Module 7: Advanced Metadata Use Cases in AI and Analytics
- Track feature lineage from raw data to model input, including transformation logic and drift metrics.
- Store model metadata (e.g., training dataset, hyperparameters, evaluation scores) in the repository.
- Link data quality metrics to specific model performance degradation events for root cause analysis.
- Implement metadata tagging for bias indicators and fairness assessments in training data.
- Enable model versioning traceability through metadata associations with code repositories and datasets.
- Support MLOps workflows by exposing metadata to model monitoring and retraining triggers.
- Integrate metadata repository with feature store platforms to maintain consistent feature definitions.
- Expose metadata on data drift and concept drift to data science teams via dashboard integrations.
Module 8: Performance Optimization and Operational Maintenance
- Monitor ingestion job performance and tune batch sizes to minimize source system load.
- Implement metadata caching strategies for high-frequency query endpoints.
- Optimize full-text search relevance by tuning analyzers and boosting critical metadata fields.
- Scale metadata storage independently based on growth projections for technical and business metadata.
- Develop alerting for ingestion failures, latency spikes, and storage threshold breaches.
- Plan for schema evolution in the repository itself, including backward compatibility during upgrades.
- Conduct定期 load testing on search and lineage query endpoints under realistic workloads.

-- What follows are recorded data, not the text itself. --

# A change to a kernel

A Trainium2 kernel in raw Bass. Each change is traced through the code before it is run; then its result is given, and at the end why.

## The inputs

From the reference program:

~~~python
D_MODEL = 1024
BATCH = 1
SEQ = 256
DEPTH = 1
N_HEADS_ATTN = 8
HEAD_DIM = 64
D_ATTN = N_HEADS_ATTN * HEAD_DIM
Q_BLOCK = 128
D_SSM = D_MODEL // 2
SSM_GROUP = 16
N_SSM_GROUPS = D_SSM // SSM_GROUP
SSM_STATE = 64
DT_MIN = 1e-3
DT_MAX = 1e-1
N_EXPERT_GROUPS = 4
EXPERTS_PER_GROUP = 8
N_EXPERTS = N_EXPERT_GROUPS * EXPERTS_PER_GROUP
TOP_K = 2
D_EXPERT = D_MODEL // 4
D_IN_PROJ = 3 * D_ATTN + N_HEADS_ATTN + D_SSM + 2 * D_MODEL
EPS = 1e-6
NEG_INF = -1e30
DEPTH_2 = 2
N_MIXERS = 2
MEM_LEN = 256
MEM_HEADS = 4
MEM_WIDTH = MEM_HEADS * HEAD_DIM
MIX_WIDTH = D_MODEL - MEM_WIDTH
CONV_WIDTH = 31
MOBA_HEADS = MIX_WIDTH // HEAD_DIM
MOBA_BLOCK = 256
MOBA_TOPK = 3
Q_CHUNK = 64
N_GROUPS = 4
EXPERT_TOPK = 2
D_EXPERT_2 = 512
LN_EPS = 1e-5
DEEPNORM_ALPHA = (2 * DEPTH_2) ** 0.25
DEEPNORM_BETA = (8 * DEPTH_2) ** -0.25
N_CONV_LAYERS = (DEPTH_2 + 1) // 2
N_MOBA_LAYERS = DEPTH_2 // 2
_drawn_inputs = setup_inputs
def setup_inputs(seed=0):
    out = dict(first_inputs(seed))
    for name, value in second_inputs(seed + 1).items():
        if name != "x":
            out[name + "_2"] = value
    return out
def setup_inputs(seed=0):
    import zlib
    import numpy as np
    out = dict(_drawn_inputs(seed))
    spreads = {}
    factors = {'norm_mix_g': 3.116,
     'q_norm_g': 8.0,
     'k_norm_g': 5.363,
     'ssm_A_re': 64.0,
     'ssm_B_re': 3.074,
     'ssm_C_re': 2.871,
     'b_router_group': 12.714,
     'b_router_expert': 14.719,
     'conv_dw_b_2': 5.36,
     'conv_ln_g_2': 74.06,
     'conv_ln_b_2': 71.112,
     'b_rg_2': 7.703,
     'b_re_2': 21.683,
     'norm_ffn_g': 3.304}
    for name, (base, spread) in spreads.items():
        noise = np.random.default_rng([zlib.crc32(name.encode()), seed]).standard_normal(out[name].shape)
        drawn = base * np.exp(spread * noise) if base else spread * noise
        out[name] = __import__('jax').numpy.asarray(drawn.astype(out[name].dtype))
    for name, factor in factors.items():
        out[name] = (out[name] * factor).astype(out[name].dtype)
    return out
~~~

- Document operational runbooks for common failure scenarios and recovery procedures.
Module 9: Change Management and Continuous Improvement
- Measure metadata repository adoption using metrics such as active users, search volume, and contribution rates.
- Establish feedback channels from data consumers to prioritize new features and fixes.
- Conduct quarterly business reviews with data governance council to assess ROI and alignment.
- Iterate on metadata models based on evolving analytics and regulatory requirements.
- Update training materials and onboarding workflows in response to observed user errors.
- Integrate user behavior analytics to identify underutilized or confusing repository features.
- Manage deprecation of legacy metadata systems with data migration and redirect strategies.
- Align metadata roadmap with enterprise data strategy and technology refresh cycles.